───── Task data

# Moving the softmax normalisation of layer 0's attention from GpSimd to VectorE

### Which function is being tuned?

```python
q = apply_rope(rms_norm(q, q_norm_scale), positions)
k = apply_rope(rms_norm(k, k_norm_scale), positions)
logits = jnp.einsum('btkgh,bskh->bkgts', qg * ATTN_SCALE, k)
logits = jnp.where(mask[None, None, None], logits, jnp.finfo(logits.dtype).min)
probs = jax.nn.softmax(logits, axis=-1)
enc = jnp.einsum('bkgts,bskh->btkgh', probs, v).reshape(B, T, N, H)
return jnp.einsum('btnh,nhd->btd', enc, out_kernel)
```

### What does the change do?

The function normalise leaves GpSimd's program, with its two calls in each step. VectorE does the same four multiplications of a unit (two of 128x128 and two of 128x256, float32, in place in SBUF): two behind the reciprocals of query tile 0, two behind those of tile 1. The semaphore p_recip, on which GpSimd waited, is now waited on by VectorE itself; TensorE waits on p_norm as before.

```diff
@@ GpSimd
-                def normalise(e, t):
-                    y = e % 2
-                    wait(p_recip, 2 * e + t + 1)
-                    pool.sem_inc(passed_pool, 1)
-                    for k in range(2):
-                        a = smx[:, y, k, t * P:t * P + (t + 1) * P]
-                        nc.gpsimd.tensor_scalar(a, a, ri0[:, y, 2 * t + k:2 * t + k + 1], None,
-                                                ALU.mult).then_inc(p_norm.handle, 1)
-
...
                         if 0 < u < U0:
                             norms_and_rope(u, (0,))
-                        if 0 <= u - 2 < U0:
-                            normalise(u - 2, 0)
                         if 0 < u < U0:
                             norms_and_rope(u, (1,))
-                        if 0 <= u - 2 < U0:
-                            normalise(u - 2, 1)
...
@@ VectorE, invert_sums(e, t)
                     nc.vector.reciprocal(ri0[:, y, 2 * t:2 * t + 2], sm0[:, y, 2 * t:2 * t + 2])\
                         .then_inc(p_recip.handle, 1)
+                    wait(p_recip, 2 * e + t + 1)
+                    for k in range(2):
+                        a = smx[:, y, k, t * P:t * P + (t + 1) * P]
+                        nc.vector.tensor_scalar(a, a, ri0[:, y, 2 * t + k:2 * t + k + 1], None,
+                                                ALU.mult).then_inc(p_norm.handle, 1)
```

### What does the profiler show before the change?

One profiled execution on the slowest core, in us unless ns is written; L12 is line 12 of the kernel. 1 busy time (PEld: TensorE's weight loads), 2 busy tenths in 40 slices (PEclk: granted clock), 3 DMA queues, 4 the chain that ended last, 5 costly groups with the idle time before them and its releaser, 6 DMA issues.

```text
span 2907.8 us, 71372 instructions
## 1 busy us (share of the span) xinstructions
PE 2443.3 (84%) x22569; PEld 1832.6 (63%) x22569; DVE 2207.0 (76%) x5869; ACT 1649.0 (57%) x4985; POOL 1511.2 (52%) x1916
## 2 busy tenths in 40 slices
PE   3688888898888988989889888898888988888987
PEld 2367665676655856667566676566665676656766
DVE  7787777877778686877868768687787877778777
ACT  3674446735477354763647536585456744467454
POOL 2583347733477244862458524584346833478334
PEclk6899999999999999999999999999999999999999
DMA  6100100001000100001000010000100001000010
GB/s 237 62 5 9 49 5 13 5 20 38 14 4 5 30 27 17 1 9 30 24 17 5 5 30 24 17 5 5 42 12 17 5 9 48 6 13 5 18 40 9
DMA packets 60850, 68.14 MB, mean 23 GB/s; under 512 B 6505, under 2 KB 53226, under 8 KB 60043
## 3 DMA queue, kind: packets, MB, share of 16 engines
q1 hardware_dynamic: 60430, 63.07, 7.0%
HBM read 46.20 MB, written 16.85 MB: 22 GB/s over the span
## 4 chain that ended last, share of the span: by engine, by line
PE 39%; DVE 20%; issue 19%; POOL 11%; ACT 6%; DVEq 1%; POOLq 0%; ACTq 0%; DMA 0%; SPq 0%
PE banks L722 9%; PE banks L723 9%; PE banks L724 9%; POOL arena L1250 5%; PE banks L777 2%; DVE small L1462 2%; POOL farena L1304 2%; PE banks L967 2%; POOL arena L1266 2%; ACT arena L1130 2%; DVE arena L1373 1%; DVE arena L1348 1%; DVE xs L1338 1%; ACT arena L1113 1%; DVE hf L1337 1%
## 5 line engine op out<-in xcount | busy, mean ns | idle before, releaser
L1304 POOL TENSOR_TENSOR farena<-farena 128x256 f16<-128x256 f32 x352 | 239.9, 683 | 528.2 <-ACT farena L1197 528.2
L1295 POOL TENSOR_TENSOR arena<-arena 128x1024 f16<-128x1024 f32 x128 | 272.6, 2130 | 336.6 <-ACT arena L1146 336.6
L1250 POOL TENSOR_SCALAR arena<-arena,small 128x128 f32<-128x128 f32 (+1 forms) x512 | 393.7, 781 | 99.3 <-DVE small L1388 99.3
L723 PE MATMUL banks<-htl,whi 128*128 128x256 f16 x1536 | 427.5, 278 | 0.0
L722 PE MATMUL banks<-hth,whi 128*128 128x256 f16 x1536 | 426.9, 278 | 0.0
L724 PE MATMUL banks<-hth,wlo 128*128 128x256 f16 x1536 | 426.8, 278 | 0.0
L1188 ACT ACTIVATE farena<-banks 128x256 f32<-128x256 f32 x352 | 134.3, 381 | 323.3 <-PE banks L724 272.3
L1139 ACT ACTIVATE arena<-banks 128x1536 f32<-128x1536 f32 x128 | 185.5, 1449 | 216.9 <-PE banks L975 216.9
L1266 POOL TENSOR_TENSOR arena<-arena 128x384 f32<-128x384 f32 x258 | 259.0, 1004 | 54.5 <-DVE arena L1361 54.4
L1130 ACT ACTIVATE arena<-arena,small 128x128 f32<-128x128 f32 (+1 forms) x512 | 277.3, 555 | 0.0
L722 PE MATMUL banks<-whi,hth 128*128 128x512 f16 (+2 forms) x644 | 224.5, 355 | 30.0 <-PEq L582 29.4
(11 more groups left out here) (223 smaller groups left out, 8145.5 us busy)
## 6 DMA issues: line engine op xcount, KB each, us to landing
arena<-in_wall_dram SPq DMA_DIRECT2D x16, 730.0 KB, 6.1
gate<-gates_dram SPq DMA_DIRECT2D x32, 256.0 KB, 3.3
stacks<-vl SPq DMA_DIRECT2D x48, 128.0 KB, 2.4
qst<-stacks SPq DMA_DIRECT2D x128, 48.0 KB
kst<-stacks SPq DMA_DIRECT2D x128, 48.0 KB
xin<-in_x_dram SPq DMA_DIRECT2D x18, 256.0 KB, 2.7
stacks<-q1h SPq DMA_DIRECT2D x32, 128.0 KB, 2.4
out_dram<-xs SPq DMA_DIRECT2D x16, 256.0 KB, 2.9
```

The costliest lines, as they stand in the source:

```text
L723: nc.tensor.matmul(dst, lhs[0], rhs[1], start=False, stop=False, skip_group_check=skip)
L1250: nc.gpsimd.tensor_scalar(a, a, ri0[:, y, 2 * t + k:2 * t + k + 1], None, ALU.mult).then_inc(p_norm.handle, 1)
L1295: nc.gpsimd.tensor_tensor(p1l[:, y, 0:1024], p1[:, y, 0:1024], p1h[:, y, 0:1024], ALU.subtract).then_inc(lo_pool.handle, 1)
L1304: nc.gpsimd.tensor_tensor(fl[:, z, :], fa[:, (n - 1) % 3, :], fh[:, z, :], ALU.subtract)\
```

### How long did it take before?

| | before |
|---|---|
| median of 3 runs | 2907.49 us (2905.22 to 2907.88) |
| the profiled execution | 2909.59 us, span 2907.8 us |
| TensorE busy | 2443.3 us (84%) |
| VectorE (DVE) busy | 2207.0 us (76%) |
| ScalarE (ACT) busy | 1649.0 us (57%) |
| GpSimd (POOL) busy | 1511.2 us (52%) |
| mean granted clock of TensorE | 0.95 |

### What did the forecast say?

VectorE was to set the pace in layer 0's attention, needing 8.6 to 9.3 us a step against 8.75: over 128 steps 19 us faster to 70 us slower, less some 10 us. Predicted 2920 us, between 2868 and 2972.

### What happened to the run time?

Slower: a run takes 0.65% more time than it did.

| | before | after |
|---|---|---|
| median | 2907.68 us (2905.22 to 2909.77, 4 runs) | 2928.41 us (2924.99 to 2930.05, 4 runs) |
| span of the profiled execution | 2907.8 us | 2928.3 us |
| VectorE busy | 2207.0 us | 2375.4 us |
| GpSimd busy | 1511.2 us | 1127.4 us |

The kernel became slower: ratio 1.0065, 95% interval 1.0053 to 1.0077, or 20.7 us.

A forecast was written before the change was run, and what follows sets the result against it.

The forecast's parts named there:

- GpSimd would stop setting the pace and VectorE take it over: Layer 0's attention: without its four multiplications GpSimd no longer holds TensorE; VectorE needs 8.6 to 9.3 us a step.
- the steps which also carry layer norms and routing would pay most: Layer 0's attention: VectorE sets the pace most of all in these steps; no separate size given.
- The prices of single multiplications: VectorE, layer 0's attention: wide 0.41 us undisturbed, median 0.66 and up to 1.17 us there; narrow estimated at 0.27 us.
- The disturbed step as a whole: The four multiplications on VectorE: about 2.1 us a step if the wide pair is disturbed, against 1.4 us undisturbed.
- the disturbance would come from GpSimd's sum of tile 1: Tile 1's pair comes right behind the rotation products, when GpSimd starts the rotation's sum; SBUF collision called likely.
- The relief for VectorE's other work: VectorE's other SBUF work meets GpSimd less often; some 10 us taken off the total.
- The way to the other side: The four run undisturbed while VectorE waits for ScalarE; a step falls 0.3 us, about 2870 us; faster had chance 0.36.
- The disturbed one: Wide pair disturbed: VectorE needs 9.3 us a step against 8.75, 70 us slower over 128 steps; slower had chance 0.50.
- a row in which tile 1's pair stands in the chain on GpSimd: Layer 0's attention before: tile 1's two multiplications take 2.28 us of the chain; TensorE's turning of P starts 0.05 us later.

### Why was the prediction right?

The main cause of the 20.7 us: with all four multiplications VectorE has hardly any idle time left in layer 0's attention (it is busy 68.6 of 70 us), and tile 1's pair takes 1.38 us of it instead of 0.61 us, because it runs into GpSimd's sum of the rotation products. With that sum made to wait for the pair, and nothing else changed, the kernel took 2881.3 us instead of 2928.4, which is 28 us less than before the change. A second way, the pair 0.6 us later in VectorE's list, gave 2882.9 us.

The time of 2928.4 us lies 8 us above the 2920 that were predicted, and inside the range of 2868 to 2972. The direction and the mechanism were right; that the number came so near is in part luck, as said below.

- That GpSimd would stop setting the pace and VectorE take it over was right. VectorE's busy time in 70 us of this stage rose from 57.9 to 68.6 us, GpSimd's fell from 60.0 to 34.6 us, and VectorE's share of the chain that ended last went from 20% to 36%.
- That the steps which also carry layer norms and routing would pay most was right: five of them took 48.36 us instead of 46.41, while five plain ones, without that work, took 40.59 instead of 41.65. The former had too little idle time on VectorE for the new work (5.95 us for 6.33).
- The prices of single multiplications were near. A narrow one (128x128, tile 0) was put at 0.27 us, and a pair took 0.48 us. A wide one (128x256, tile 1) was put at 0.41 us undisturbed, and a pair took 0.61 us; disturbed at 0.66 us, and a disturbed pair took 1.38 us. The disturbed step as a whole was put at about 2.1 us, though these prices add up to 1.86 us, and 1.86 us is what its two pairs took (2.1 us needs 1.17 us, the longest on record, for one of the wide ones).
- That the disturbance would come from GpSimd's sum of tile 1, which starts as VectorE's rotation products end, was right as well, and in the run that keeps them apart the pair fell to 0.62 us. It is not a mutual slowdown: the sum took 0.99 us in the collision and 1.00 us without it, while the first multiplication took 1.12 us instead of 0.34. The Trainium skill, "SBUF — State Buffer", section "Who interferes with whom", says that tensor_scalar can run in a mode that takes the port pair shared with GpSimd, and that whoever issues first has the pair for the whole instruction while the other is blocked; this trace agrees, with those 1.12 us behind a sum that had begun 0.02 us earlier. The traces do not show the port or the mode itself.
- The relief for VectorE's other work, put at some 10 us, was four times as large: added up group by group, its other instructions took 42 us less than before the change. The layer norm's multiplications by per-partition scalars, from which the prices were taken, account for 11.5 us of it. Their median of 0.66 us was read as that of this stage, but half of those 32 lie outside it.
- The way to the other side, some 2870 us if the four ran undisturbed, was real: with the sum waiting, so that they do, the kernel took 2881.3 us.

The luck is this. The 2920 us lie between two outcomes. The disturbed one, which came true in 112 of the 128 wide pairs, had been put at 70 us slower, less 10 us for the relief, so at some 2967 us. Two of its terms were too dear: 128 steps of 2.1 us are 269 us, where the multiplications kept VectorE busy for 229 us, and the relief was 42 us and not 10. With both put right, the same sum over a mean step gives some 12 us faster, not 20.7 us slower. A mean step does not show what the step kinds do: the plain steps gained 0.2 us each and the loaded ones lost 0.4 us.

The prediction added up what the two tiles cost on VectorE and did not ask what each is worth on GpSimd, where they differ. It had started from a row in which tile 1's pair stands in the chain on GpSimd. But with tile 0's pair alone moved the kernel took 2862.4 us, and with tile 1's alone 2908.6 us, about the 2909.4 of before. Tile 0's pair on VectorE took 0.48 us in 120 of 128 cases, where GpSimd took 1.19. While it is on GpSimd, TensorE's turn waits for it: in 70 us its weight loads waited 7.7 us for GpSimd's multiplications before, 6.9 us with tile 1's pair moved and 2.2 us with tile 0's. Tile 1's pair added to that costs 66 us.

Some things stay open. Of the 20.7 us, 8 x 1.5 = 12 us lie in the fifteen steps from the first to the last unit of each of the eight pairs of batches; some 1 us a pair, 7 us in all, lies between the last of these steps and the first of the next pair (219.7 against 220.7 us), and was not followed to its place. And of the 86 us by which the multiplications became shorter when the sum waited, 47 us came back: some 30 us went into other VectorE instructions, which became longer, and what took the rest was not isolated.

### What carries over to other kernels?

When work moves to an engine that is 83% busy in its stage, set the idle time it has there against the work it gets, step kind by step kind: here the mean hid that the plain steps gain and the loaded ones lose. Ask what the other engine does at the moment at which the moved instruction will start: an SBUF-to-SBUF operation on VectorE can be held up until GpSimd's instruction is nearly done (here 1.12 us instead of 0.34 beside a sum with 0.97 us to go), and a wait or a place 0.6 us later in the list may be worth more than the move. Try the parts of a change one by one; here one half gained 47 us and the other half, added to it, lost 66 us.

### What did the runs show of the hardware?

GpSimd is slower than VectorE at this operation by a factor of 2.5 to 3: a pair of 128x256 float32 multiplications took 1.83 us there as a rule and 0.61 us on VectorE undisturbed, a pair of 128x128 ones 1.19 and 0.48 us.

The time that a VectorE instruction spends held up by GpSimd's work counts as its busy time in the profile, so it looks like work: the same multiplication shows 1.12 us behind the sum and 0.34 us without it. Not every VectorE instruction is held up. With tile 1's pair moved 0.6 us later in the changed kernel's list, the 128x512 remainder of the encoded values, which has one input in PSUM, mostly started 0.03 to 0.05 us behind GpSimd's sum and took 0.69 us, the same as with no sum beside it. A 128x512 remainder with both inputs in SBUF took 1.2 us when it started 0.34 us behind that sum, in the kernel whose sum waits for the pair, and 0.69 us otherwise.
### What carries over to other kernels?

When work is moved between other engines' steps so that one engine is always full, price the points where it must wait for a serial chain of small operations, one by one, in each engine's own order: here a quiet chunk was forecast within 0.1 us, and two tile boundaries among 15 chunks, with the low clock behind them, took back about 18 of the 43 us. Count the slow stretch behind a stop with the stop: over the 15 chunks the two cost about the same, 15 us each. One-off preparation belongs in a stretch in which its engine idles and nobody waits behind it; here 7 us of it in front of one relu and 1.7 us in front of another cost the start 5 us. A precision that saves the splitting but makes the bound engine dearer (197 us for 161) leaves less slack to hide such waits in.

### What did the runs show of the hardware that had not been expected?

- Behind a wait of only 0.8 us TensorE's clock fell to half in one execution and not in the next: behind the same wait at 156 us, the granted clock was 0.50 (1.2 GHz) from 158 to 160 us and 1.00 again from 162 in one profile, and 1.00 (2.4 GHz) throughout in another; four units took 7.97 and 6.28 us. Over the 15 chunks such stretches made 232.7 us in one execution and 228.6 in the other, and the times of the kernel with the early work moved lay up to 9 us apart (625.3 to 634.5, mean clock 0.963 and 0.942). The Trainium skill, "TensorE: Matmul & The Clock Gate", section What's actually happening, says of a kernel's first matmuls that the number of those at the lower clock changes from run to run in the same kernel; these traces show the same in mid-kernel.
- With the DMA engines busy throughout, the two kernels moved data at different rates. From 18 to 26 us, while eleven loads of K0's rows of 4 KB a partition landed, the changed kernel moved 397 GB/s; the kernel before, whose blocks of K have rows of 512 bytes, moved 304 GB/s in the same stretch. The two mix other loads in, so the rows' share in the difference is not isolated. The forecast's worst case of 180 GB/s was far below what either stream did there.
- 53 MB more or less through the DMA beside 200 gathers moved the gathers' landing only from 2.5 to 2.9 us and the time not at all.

──────────

What to produce: Each line with "left" in it must be identified and copied from the material.

Response to the task:
(11 more groups left out here) (223 smaller groups left out, 8145.5 us busy)
The main cause of the 20.7 us: with all four multiplications VectorE has hardly any idle time left in layer 0's attention (it is busy 68.6 of 70 us), and tile 1's pair takes 1.38 us of it instead of 0.61 us, because it runs into GpSimd's sum of the rotation products. With that sum made to wait for the pair, and nothing else changed, the kernel took 2881.3 us instead of 2928.4, which is 28 us less than before the change. A second way, the pair 0.6 us later in VectorE's list, gave 2882.9 us.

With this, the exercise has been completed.